In many ways, Mark’s
career is not only a mirror of Elsevier’s evolution over the same time, but also
of the current evolution of many companies and organizations who are embracing
digital transformation to achieve their short- and long-term goals. We asked
Mark to look back at some of his pivotal professional moments that may resonate
for those on this journey.

FIRST WAVE: THE
DIGITIZATION OF INFORMATION

So, you were there at the internet’s big bang …

Mark Sheehan: In some
ways I did get the full spectrum. When I started in publishing, immediately prior
to Elsevier, I was working in a very small journals publisher where they
copyedited, typeset and printed the journals themselves all in the same small
building in North London. And when I arrived at Elsevier it was a classic case
of right place, right time. Luckily, I proved to be a terrible copy
editor and proofreader – I just didn’t have the patience for it. But I did have
a natural affinity for computers and some rudimentary programming skills,
backed by a willingness to learn.

My first boss in
Elsevier was a great guy and very supportive of my growth. But we came from very
different worlds. He would love it when the first copies of a book came in from
the printer – he’d pick it up, sniff the fresh smell of ink on paper, and
vigorously shake it upside down to make sure the binding was good. Meanwhile, I
was this enthusiastic puppy evangelizing about the internet and jumping up and
down to take on each and every task relating to the shift online. He largely
left me and the other geeks to it, and put a lot of trust in us to lay the
foundations for the future.

By then ScienceDirect
was already up and running – a sign that the, um, shelf life of those printed
books was becoming limited.

ScienceDirect was actually an amazing strategy for the time. As a subscription service offering all Elsevier’s content in one place at one price, there are some comparisons with what Spotify would do with music years later. So, it was a bold shift for the whole company, first in journals then in books.

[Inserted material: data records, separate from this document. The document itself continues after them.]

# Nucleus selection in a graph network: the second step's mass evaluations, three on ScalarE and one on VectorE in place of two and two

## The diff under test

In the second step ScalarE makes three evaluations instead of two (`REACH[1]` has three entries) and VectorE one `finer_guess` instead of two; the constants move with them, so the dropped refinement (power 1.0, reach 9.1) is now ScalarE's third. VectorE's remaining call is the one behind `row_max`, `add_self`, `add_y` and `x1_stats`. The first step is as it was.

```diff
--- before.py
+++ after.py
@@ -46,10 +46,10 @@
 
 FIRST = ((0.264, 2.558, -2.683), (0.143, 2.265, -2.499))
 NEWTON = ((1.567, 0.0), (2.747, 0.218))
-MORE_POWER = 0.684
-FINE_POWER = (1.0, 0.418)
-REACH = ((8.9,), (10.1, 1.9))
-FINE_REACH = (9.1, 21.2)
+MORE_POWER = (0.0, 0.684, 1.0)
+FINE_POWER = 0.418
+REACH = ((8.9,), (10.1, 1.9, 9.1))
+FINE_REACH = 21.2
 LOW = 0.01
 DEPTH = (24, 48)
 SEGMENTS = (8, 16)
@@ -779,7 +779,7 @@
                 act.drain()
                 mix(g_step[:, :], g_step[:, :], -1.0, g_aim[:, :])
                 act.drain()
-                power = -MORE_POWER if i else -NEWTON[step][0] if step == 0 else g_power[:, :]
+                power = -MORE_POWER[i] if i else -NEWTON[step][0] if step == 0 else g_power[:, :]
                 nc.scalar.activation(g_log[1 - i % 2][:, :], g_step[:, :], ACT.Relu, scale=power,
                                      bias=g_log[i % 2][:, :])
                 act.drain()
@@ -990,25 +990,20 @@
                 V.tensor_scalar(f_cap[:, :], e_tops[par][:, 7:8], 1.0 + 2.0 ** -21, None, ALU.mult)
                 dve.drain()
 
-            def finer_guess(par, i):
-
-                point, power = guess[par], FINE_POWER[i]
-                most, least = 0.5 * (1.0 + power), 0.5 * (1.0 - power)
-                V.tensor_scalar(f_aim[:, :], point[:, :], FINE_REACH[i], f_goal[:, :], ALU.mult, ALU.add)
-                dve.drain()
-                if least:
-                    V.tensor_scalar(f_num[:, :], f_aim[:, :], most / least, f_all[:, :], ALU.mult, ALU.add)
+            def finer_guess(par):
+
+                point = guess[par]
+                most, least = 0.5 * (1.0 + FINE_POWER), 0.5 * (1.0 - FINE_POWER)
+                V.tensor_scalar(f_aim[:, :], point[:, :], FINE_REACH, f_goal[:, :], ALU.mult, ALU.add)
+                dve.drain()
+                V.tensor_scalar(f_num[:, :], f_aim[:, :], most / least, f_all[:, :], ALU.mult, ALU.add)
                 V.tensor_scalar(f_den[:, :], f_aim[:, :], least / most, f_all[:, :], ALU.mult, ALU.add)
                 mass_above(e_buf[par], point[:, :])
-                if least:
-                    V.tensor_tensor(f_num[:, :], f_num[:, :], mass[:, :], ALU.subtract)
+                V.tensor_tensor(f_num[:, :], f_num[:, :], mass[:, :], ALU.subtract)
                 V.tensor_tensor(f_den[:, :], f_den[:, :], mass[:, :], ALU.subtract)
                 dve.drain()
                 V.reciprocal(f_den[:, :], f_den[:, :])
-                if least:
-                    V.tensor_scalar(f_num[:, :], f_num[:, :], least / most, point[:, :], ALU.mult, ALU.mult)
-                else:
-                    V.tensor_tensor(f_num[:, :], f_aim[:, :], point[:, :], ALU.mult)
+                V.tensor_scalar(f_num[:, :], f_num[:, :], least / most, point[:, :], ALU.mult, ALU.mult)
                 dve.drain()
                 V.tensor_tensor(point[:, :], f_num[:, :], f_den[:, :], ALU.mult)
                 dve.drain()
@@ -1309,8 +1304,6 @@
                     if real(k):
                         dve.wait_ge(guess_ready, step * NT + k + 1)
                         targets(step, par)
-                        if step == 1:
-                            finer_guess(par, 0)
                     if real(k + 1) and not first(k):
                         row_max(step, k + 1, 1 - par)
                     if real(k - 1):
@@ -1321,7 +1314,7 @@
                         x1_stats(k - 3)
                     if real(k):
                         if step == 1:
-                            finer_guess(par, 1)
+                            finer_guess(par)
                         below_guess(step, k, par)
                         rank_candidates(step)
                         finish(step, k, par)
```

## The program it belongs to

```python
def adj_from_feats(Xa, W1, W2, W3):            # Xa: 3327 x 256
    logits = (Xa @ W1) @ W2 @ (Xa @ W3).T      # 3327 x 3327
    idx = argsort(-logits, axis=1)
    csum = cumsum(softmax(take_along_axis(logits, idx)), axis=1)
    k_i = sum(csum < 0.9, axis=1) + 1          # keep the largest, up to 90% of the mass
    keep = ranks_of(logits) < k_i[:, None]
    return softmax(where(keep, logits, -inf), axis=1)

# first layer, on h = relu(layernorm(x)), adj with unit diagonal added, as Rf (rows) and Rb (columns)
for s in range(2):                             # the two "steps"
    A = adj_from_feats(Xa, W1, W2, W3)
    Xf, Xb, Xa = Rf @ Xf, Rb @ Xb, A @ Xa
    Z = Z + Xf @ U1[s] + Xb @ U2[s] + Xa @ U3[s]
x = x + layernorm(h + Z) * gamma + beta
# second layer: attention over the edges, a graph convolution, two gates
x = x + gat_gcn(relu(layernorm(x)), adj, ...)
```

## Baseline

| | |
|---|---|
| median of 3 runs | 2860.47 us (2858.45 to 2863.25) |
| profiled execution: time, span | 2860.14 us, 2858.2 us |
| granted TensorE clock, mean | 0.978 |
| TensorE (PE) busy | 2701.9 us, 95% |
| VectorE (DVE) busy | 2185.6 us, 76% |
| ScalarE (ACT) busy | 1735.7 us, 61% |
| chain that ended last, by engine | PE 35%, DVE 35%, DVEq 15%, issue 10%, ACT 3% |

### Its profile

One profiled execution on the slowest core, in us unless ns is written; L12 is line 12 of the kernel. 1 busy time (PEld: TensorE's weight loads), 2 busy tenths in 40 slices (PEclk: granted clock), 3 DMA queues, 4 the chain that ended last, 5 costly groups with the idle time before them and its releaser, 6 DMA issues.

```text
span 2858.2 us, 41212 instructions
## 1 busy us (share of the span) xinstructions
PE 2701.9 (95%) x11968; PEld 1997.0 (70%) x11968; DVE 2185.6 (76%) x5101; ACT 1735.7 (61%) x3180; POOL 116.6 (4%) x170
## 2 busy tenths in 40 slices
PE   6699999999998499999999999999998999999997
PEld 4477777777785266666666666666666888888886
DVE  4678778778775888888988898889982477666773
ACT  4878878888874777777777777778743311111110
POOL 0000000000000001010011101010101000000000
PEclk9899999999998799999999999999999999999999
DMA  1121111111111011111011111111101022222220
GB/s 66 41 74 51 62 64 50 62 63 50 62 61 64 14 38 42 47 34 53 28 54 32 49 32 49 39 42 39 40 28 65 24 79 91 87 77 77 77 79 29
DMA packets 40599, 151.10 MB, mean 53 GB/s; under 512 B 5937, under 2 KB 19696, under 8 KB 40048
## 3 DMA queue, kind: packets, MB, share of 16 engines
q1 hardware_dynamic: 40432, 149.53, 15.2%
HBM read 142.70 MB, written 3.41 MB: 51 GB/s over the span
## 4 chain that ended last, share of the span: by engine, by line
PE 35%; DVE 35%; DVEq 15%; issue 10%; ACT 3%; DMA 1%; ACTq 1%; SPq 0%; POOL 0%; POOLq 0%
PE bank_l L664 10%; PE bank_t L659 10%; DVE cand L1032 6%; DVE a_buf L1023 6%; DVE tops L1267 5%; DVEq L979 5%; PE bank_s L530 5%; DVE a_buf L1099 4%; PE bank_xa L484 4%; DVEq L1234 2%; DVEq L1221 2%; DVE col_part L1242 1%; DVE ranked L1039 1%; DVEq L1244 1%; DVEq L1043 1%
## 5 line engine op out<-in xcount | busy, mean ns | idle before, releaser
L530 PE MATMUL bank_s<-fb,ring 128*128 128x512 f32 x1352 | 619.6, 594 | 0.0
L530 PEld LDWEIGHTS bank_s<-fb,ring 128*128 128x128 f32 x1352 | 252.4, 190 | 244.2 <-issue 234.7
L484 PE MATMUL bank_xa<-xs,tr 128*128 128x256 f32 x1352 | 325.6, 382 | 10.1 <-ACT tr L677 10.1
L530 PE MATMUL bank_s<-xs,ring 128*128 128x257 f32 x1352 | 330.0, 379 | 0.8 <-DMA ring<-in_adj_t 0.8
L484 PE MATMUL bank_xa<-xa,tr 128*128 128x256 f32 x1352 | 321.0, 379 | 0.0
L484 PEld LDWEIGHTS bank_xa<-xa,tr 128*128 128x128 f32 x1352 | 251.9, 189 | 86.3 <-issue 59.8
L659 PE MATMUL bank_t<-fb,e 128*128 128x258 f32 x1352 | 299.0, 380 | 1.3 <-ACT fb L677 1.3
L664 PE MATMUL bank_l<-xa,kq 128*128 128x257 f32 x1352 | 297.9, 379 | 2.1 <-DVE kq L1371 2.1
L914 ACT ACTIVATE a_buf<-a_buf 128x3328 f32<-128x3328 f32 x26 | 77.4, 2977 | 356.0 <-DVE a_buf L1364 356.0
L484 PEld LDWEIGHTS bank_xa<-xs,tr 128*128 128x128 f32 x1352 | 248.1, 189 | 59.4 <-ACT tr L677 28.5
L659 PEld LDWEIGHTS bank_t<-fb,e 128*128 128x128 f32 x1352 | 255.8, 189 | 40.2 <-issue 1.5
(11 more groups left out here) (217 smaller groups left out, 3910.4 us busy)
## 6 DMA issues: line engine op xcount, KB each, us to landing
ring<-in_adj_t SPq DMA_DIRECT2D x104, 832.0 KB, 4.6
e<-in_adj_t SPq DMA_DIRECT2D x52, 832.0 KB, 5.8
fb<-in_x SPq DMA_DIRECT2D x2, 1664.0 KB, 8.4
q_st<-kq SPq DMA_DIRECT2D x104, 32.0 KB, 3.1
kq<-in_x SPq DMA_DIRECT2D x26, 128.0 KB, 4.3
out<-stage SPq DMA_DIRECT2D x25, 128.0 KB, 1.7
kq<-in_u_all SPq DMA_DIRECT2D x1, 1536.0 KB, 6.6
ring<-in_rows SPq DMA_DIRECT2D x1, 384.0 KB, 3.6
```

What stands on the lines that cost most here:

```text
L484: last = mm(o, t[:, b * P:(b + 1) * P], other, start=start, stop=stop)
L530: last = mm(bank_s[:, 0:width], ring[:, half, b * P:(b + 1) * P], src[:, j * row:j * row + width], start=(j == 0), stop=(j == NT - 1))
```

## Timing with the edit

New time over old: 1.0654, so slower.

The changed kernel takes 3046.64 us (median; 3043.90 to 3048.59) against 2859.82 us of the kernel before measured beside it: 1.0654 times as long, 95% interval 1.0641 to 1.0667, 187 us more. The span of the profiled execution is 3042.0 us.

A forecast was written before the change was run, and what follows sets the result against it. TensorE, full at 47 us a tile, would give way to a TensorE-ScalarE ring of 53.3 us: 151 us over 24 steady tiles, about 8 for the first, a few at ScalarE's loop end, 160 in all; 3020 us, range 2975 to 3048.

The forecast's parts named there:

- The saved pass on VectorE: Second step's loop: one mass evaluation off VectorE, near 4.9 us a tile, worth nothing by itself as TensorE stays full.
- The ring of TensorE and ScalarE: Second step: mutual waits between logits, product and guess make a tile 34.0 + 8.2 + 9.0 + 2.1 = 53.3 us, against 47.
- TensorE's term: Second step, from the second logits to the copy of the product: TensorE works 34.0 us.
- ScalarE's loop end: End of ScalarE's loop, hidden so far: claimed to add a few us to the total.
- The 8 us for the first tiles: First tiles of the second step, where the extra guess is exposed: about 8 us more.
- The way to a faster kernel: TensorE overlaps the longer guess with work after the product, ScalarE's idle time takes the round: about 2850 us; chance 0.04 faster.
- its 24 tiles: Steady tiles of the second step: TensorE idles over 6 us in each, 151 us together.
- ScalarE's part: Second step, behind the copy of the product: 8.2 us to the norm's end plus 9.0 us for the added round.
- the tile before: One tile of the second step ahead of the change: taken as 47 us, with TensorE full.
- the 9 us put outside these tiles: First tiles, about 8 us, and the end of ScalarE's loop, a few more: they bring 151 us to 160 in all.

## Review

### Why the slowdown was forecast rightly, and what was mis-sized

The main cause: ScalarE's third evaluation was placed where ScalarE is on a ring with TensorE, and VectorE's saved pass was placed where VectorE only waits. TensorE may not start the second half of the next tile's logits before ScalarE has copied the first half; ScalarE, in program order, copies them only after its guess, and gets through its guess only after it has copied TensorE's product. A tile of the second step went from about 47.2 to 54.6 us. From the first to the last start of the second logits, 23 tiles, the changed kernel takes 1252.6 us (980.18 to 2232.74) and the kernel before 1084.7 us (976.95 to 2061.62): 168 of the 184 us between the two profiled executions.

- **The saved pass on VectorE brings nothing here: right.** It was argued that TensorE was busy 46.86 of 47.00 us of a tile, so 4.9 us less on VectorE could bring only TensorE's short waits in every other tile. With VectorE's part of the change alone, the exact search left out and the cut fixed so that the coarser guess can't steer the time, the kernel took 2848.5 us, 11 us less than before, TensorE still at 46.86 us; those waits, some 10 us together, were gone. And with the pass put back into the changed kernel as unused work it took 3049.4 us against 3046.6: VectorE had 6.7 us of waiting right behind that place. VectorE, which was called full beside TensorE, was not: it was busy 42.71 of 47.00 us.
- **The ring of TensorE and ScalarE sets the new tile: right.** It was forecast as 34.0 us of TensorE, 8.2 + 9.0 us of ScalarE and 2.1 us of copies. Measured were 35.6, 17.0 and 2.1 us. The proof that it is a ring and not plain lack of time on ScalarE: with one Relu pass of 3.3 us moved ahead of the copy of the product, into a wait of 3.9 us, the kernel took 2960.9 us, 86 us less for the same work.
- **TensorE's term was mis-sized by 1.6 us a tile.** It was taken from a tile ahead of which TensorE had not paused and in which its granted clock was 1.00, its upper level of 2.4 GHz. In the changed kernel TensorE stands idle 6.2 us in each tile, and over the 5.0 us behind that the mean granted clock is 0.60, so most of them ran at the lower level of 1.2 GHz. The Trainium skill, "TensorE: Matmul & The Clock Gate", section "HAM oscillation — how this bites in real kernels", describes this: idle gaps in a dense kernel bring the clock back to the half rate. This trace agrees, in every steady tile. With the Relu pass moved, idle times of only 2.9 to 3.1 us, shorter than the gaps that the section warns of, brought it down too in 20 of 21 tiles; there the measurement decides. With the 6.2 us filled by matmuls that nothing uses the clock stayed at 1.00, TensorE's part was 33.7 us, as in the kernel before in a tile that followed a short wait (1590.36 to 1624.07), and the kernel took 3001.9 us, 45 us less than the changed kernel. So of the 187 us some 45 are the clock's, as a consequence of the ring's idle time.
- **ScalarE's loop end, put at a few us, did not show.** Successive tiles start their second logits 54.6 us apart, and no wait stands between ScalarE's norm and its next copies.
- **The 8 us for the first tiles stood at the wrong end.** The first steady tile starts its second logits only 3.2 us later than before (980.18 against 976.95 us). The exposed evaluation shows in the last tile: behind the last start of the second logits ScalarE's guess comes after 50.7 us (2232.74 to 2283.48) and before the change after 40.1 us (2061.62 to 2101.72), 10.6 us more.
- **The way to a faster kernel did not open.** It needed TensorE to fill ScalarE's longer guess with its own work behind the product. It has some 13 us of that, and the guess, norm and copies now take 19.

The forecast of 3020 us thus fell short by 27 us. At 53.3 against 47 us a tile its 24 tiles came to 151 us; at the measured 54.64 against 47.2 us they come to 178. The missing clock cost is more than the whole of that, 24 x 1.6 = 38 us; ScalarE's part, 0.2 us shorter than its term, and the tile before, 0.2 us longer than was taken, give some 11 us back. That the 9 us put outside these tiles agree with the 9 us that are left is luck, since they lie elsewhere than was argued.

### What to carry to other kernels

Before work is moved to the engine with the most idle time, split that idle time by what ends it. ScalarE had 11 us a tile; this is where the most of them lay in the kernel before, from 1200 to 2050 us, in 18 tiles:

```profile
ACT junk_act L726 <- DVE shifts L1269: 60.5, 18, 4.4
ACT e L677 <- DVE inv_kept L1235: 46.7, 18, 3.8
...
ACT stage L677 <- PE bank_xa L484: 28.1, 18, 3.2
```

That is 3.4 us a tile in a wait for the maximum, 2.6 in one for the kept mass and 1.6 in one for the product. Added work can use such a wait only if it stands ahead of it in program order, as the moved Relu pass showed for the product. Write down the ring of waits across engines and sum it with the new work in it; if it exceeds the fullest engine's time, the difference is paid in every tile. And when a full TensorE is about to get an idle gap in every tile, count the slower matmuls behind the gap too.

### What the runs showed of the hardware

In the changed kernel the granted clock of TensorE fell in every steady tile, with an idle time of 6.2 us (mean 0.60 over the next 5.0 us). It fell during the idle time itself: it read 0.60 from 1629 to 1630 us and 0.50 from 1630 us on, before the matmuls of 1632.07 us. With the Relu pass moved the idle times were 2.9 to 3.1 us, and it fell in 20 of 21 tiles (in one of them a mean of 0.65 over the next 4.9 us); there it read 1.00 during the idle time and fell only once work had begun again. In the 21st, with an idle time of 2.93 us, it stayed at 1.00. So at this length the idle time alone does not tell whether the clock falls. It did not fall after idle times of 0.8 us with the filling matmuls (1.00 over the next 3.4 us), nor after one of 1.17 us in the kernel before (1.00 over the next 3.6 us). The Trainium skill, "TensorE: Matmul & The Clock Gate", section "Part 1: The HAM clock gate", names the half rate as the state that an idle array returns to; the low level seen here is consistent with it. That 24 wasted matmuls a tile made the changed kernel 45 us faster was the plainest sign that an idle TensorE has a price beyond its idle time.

Doomsayers were predicting the death of the book.

Indeed. With the rise
of desktop publishing, the whole notion of a book as a container of information
was fundamentally shifting. We began thinking about what unit of information
did the customers ultimately want. How could we best organize these articles
and journals for them? Did they want the full book or just a chapter? Again,
it’s similar to music when customers shifted from CD to purchasing individual
tracks on iTunes. Forgive me, I do use a lot of music analogies, but both these
industries were fundamentally disrupted in parallel.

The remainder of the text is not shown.